Lloyds in red as it takes £4bn hit on insurance protection
Lloyds bank said it will take a £3.2bn provision to cover it for losses from the mis-selling of protection insurance and suffered another £1.1bn hit in Ireland.
The part-nationalised bank said it made the provision against payment protection insurance (PPI) complaints after UK banks last month lost a court case on how policies were sold to millions of customers.
After discussion with Britain’s financial watchdog, Lloyds said “there are certain circumstances where customer contact and/or redress will be appropriate,” even though there remains uncertainty. It could see rivals also make big provisions.
Lloyds will not be involved with any industry appeal against the ruling and its provision should “draw a line under the issue” for the bank, chief executive Antonio Horta-Osorio said.
Lloyds reported a statutory loss of £3.5bn in the first quarter, compared to a £721m profit a year ago. It said its pretax profit was £284m before the PPI provision and other one-off items.
Losses from bad loans rose to £2.6bn in the first quarter, up from £2.4bn a year ago but down from £3.8bn in the previous quarter.

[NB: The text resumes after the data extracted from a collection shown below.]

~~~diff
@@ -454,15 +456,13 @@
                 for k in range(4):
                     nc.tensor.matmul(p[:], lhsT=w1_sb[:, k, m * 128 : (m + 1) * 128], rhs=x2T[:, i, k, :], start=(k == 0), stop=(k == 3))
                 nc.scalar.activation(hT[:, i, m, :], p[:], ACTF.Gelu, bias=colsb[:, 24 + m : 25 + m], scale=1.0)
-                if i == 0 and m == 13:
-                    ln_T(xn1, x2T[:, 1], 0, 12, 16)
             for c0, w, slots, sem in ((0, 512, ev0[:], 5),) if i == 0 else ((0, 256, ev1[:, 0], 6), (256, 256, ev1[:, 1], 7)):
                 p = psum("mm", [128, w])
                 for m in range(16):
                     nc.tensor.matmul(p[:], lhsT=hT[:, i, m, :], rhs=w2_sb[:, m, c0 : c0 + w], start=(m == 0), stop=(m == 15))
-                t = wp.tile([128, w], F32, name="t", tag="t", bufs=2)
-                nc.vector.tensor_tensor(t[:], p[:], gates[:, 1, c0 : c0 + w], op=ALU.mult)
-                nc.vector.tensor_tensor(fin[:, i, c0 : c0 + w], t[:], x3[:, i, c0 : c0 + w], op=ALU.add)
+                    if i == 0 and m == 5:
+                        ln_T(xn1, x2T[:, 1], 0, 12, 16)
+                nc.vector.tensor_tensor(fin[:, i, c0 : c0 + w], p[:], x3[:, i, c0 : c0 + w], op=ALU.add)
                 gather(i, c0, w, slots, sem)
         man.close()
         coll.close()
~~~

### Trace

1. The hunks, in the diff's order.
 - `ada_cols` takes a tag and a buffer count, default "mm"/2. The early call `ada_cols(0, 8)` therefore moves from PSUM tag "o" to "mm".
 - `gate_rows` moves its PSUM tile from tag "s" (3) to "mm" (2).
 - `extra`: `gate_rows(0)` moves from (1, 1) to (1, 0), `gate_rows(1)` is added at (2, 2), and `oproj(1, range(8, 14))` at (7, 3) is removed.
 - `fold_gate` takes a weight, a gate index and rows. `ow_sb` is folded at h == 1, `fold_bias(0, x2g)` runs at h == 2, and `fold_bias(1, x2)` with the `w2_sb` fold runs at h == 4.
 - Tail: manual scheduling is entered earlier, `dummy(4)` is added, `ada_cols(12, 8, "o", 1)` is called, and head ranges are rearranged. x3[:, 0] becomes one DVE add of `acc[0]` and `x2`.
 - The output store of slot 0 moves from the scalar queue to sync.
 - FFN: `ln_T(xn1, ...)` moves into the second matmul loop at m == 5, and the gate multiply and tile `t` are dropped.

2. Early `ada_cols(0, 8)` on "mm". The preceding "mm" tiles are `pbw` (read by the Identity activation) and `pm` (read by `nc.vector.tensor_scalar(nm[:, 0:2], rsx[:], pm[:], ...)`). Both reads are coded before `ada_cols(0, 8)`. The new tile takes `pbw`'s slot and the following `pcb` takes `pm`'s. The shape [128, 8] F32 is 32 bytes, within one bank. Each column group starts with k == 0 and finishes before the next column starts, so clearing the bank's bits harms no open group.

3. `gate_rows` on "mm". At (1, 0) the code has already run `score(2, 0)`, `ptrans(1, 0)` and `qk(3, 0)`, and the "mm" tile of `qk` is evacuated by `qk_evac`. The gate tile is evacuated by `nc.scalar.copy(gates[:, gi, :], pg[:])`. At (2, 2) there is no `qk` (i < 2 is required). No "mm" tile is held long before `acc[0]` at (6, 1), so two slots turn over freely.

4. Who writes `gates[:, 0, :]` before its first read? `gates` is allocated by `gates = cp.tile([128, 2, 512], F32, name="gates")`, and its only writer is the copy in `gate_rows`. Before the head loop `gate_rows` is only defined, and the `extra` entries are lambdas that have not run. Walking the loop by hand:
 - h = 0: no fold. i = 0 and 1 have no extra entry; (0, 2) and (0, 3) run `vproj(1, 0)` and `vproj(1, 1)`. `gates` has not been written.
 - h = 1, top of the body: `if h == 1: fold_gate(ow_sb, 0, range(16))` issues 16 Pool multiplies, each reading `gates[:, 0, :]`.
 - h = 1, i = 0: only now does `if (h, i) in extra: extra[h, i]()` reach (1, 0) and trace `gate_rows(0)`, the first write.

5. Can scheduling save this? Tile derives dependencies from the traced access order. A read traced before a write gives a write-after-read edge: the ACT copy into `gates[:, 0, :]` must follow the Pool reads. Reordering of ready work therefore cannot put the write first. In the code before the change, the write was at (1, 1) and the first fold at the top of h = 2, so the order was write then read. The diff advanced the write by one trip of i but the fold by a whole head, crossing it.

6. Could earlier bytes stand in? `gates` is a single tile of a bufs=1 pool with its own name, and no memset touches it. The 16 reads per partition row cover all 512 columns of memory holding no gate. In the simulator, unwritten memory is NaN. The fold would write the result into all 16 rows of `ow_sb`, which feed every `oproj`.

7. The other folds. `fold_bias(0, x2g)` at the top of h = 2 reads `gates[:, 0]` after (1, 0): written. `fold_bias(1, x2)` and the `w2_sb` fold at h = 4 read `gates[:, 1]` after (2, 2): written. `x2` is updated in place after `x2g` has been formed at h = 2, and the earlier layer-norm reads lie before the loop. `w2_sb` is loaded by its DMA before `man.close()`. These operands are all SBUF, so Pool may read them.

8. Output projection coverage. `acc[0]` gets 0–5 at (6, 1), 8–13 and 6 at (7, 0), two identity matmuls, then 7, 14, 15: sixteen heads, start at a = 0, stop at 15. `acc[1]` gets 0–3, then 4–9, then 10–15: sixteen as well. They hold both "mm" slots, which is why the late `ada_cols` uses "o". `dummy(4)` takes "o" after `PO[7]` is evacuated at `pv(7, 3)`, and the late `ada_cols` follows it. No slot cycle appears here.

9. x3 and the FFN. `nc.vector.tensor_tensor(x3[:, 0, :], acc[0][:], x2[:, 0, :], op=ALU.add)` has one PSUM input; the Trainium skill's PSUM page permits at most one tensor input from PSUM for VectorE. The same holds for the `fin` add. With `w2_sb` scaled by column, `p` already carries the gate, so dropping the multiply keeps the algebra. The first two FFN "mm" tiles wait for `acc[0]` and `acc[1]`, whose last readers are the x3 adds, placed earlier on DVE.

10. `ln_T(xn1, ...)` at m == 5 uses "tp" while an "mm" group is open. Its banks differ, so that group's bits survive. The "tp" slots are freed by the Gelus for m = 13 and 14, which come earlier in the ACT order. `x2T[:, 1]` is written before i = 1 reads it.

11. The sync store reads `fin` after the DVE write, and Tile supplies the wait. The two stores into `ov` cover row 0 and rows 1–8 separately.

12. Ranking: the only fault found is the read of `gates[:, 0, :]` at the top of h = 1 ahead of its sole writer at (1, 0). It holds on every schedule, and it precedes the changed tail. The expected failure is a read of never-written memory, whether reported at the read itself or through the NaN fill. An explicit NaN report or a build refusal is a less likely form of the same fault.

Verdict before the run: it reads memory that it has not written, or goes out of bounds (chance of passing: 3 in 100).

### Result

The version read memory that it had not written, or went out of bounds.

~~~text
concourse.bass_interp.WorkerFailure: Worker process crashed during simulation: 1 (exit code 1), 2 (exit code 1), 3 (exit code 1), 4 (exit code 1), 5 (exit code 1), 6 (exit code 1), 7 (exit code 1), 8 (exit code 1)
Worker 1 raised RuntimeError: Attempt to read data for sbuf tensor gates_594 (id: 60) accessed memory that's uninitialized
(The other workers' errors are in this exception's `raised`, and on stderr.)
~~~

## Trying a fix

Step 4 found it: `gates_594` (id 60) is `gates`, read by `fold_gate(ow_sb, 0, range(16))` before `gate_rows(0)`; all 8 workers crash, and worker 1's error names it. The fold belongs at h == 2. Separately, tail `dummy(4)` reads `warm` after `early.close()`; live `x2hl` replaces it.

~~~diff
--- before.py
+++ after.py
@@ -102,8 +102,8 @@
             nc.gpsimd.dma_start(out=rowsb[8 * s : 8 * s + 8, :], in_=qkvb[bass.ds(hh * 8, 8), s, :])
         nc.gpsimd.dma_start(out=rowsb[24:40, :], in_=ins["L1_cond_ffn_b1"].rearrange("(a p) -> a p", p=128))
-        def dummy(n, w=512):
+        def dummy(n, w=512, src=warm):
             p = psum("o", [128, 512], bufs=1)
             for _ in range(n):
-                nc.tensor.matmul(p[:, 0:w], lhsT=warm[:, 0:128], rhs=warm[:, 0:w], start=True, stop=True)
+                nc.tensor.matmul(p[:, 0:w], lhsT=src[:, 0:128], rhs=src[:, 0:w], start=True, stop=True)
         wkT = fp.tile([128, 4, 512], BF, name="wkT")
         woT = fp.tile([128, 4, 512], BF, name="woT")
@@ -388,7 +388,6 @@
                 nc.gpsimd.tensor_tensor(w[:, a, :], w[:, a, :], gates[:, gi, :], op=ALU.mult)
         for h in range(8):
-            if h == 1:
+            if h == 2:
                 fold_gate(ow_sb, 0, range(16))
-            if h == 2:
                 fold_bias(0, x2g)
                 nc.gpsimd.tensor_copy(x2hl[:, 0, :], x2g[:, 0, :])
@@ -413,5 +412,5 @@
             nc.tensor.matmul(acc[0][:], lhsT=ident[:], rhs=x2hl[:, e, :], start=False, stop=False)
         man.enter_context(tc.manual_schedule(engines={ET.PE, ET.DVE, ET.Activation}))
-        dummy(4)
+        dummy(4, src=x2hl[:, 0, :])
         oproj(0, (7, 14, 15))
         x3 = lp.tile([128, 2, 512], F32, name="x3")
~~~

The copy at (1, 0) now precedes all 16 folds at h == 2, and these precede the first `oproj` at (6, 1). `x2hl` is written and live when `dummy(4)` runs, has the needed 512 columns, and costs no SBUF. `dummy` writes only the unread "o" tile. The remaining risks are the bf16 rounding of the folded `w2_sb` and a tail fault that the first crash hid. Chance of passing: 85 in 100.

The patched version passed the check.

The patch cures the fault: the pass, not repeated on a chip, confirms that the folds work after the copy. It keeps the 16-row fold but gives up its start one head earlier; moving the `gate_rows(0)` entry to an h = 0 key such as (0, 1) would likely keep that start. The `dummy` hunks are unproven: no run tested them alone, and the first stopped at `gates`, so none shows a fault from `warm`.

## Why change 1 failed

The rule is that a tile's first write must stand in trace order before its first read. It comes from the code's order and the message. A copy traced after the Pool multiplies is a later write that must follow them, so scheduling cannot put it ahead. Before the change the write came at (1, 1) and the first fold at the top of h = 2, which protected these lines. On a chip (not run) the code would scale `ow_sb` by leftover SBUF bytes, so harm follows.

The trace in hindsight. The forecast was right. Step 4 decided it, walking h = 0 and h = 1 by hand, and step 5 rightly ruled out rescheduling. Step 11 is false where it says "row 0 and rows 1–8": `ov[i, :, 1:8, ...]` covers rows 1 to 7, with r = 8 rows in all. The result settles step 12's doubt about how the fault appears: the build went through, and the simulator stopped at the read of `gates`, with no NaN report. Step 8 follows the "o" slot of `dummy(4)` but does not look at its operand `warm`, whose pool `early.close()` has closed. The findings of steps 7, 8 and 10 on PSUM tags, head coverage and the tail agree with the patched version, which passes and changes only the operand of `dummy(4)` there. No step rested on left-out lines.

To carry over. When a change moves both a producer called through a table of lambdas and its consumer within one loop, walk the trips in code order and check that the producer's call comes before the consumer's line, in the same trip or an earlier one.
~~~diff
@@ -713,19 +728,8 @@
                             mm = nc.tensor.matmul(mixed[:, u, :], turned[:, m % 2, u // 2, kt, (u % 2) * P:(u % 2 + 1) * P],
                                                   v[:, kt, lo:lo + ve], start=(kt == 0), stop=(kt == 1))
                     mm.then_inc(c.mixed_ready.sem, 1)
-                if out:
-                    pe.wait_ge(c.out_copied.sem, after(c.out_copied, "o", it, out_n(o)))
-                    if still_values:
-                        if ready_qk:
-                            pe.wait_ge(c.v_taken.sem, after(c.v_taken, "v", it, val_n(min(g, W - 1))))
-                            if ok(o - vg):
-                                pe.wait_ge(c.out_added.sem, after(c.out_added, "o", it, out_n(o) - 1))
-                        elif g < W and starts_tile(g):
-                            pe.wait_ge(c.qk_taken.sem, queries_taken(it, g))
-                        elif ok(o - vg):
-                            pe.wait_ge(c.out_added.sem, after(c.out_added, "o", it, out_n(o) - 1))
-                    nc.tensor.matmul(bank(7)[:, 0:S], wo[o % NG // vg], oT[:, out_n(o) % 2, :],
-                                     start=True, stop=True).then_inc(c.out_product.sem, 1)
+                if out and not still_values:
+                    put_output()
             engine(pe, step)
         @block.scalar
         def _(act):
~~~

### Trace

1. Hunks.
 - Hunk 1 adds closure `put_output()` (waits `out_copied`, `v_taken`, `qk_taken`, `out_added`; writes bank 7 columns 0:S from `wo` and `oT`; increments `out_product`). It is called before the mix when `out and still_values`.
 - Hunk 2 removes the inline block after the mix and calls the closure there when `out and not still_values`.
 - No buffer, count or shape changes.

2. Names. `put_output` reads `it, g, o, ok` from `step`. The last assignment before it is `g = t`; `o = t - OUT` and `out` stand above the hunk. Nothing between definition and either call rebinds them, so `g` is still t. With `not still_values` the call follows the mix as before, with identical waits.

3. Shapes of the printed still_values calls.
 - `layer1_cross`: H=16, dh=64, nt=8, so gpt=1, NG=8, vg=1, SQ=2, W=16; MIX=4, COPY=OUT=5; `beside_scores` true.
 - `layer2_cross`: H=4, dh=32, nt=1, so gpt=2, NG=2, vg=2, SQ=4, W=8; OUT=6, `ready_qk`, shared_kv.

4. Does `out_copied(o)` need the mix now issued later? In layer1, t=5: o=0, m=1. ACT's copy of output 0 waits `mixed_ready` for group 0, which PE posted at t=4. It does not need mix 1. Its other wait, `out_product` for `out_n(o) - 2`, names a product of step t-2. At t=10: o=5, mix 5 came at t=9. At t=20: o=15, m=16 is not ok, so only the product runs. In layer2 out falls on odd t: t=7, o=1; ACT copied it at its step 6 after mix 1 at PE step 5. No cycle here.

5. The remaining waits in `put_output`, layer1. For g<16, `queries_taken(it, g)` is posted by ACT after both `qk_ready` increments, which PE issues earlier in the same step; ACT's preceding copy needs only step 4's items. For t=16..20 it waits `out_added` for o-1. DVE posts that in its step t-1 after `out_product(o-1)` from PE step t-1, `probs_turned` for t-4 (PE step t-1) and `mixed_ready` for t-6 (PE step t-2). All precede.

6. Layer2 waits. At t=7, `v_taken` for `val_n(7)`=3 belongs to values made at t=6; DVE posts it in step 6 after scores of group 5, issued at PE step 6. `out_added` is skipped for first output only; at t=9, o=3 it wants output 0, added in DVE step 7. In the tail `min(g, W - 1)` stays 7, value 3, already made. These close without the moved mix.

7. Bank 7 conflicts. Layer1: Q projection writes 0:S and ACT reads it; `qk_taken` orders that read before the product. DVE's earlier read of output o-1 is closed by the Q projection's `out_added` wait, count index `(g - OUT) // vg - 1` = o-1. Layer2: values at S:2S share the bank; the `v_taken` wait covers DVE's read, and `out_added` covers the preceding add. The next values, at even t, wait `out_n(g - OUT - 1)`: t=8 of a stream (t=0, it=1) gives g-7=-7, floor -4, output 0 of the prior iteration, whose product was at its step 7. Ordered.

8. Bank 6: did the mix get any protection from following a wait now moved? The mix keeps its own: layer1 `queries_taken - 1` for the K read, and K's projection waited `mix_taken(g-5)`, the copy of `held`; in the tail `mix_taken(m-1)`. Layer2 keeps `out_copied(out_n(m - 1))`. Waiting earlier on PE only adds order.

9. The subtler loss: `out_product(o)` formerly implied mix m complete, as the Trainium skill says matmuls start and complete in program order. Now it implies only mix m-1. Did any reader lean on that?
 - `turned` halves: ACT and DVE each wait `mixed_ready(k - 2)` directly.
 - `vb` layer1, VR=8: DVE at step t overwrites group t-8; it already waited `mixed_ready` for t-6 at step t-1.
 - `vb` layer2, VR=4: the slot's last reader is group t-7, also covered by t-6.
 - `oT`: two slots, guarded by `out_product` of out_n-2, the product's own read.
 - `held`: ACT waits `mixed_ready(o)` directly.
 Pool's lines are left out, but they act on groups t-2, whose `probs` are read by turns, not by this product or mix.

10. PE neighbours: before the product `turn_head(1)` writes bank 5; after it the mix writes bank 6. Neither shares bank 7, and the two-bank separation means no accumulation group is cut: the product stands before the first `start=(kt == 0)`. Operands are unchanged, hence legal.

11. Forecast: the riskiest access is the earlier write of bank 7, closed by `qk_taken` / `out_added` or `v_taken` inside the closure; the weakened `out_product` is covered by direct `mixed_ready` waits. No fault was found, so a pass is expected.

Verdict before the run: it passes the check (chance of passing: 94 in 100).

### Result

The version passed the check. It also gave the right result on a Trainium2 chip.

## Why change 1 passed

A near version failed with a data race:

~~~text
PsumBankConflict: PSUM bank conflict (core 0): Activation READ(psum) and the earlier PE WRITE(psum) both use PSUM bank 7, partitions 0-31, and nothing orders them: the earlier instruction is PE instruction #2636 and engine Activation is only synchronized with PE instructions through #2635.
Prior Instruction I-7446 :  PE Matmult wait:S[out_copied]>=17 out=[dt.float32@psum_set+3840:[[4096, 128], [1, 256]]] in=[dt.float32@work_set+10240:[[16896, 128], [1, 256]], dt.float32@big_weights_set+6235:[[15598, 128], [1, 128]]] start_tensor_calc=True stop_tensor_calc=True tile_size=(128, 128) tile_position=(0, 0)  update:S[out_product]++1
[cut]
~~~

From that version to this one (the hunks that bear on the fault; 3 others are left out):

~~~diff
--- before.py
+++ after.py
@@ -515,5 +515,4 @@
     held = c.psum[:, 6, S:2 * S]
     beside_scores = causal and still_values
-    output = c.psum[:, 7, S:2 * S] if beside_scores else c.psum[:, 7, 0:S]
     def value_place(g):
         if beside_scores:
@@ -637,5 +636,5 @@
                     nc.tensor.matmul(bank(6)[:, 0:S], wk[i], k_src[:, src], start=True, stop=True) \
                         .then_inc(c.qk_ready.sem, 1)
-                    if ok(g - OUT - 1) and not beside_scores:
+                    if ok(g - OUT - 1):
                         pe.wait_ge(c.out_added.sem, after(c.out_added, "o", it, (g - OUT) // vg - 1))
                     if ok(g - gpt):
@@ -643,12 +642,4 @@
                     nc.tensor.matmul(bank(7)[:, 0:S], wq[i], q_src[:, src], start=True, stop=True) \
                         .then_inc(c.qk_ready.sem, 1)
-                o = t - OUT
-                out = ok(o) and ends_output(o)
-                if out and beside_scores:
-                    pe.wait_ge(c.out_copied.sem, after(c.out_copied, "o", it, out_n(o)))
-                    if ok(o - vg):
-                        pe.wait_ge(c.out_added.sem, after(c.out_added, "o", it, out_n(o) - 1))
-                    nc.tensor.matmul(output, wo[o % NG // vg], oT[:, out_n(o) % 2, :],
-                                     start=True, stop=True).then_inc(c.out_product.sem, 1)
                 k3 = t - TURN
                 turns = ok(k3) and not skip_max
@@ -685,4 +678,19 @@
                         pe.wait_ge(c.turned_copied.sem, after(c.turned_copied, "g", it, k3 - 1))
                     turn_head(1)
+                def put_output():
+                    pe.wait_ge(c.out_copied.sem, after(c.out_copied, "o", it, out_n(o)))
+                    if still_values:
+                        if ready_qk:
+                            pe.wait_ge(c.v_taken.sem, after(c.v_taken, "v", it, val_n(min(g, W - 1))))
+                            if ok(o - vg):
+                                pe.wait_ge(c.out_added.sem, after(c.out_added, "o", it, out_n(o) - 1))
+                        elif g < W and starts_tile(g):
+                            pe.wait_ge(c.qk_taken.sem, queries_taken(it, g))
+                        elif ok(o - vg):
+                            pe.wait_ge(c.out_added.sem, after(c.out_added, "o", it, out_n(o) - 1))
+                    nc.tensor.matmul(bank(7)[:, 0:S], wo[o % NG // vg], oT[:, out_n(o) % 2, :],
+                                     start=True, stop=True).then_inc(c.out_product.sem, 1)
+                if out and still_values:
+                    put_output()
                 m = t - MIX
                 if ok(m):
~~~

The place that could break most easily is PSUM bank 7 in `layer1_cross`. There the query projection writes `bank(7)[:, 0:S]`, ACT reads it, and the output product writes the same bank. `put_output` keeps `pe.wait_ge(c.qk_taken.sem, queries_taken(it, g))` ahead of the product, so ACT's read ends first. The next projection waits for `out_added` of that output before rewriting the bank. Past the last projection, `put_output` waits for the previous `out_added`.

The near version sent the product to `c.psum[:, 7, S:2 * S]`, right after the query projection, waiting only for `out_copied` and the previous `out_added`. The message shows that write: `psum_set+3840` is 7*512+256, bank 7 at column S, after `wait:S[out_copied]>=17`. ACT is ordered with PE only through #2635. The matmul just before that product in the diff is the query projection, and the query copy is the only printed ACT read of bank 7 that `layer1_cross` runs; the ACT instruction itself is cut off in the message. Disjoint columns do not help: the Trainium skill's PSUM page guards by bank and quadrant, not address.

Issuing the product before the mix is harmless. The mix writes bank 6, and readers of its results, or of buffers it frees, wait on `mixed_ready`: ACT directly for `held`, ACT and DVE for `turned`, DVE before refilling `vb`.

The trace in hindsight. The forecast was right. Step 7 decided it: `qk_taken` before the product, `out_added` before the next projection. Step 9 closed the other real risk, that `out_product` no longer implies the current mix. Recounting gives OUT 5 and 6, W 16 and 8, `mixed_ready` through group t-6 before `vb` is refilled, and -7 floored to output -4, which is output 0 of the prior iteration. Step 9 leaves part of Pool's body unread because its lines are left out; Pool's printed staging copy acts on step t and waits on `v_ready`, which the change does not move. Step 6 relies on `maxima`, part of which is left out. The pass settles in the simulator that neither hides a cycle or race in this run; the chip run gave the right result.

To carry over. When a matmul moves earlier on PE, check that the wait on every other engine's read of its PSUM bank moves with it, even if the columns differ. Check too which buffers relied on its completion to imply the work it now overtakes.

It said the first quarter hit was £500m more than it expected, mainly due to Ireland, where losses hit £1.1bn.
The bank said its net interest margin dipped to 2.07 per cent in the fist quarter, from 2.12 per cent in the previous quarter due to increased wholesale funding costs.
The government holds 41 per cent of Lloyds and has an 83 per cent holding in Royal Bank of Scotland after bailing out both banks with billions of pounds worth of taxpayers’ money during the credit crisis.